Go through the material line by line and copy each one with the word "version".
*** Opening of The records ***
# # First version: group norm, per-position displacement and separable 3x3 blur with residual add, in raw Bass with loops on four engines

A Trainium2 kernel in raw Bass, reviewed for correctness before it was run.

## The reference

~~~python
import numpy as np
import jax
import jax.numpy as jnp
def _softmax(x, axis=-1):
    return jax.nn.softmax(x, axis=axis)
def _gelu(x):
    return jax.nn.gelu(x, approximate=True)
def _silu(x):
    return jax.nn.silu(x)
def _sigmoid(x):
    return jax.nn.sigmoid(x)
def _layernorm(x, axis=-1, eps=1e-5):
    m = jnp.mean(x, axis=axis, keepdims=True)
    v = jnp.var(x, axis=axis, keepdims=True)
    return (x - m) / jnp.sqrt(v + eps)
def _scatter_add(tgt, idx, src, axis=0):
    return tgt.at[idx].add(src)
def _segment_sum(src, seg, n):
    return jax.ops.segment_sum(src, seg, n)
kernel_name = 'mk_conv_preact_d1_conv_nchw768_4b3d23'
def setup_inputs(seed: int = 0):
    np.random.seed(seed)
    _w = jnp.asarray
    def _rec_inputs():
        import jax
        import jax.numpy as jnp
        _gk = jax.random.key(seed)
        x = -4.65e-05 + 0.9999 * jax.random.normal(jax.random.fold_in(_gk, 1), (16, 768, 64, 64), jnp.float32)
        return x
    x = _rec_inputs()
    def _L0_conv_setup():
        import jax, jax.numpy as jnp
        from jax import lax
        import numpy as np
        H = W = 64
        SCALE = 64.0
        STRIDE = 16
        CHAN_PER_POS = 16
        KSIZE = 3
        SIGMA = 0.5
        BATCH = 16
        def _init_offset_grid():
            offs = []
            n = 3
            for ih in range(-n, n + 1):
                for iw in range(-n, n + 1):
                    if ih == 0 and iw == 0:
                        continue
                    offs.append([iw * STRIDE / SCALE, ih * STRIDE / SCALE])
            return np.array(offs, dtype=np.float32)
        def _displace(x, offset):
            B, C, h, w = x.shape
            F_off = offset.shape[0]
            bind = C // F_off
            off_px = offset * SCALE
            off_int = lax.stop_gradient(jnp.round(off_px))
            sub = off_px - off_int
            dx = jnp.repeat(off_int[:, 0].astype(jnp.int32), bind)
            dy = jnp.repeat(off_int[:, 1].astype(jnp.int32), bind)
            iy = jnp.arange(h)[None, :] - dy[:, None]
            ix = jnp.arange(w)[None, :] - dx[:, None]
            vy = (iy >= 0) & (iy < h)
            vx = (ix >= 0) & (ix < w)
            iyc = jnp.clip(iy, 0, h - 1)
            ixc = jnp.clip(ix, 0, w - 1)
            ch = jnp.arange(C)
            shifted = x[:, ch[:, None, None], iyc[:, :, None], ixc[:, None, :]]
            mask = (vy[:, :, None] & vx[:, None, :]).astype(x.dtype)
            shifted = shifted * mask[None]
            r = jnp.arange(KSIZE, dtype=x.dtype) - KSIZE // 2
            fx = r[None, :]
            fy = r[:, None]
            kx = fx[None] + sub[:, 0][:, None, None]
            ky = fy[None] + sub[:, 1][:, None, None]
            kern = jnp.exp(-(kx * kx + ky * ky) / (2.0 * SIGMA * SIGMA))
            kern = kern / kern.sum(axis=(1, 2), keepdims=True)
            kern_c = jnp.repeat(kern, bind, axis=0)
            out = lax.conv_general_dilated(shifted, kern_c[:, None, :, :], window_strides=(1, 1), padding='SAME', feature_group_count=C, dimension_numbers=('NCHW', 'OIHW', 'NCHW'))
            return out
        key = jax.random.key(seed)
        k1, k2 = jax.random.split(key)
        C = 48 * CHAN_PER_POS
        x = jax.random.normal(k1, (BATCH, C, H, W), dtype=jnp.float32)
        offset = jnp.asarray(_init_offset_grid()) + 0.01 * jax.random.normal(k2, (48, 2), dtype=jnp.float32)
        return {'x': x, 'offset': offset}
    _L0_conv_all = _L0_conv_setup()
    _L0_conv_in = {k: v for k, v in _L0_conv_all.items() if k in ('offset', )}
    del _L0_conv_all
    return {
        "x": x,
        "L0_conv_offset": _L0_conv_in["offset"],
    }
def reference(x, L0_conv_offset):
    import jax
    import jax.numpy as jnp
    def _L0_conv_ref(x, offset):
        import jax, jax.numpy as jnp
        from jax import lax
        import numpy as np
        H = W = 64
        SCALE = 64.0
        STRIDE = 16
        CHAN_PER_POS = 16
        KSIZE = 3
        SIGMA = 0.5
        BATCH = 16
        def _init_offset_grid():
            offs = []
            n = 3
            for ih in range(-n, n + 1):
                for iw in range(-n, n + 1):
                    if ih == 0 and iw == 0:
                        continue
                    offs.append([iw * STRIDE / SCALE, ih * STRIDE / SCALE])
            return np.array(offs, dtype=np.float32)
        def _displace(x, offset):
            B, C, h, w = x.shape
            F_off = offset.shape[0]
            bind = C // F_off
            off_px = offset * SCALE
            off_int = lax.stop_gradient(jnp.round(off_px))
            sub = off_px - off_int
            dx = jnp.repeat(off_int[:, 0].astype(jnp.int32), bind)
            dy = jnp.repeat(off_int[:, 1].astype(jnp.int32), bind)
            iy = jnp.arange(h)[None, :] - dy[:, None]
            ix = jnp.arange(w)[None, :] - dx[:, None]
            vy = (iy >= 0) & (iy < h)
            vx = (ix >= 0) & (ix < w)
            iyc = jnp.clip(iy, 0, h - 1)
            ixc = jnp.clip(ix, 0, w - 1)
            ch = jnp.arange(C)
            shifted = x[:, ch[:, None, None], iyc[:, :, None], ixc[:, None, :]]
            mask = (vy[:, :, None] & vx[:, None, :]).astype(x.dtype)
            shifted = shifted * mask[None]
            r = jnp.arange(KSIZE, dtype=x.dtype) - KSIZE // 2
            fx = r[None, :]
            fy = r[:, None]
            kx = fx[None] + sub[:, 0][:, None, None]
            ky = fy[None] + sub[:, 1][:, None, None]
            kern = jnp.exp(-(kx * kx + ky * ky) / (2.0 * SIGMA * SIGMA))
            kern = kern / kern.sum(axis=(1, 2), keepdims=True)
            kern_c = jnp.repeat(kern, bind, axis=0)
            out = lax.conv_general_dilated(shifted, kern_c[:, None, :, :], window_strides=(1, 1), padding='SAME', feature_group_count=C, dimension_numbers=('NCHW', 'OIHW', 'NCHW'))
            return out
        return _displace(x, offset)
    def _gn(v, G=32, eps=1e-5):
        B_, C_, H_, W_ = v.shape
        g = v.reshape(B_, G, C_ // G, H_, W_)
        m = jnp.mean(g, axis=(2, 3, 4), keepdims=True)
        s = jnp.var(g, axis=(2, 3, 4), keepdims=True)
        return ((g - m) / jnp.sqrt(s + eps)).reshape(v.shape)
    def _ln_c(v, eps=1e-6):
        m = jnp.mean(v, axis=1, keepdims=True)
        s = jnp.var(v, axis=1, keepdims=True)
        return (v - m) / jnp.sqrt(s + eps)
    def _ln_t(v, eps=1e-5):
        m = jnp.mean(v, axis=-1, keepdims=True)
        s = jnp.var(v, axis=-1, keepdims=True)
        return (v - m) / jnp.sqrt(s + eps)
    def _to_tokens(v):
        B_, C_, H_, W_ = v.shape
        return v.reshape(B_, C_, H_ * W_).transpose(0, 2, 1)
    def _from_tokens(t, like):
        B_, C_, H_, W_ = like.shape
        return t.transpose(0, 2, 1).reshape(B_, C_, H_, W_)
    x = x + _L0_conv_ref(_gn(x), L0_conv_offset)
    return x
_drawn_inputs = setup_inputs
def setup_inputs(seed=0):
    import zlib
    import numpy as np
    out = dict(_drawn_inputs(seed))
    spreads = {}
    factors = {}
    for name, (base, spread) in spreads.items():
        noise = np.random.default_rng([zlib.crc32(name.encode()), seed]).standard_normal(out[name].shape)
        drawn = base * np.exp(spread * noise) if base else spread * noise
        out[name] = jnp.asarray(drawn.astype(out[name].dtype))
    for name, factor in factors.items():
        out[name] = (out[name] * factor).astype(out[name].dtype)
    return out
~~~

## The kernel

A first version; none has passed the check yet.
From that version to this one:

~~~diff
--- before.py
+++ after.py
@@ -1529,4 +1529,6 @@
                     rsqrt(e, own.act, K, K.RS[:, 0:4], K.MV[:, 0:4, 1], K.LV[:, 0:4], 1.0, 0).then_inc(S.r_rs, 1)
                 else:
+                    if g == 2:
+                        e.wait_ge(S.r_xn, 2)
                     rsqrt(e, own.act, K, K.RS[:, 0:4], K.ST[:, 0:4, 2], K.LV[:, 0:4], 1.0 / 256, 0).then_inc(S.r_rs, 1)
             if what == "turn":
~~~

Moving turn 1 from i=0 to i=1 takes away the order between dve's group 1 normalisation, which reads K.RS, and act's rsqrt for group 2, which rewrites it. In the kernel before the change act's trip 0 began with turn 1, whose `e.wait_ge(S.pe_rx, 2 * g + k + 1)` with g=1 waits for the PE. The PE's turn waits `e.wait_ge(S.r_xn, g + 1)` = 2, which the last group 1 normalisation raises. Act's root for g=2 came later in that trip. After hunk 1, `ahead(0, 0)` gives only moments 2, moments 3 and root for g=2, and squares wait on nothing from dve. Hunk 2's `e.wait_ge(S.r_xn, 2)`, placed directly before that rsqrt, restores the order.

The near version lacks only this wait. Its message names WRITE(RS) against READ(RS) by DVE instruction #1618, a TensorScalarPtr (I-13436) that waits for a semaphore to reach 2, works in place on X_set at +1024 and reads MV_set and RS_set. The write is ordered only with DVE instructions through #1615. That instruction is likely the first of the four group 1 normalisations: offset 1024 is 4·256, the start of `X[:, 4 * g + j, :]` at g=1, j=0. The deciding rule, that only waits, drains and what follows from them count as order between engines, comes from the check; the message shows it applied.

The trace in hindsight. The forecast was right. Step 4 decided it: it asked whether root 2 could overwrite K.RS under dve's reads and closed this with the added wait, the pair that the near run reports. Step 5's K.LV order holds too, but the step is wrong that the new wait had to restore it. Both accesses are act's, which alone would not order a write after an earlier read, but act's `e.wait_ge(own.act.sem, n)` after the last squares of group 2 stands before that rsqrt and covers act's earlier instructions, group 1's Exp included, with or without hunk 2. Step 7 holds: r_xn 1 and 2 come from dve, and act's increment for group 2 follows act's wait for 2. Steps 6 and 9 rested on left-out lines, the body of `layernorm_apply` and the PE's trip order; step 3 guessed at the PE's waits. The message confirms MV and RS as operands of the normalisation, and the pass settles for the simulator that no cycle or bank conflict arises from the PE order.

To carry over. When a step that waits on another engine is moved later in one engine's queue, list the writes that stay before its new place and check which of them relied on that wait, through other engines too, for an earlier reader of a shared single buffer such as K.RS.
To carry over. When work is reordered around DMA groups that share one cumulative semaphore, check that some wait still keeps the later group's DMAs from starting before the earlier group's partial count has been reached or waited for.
*** Close of The records ***
The answer:
# # First version: group norm, per-position displacement and separable 3x3 blur with residual add, in raw Bass with loops on four engines
A first version; none has passed the check yet.
From that version to this one:
The near version lacks only this wait. Its message names WRITE(RS) against READ(RS) by DVE instruction #1618, a TensorScalarPtr (I-13436) that waits for a semaphore to reach 2, works in place on X_set at +1024 and reads MV_set and RS_set. The write is ordered only with DVE instructions through #1615. That instruction is likely the first of the four group 1 normalisations: offset 1024 is 4·256, the start of `X[:, 4 * g + j, :]` at g=1, j=0. The deciding rule, that only waits, drains and what follows from them count as order between engines, comes from the check; the message shows it applied.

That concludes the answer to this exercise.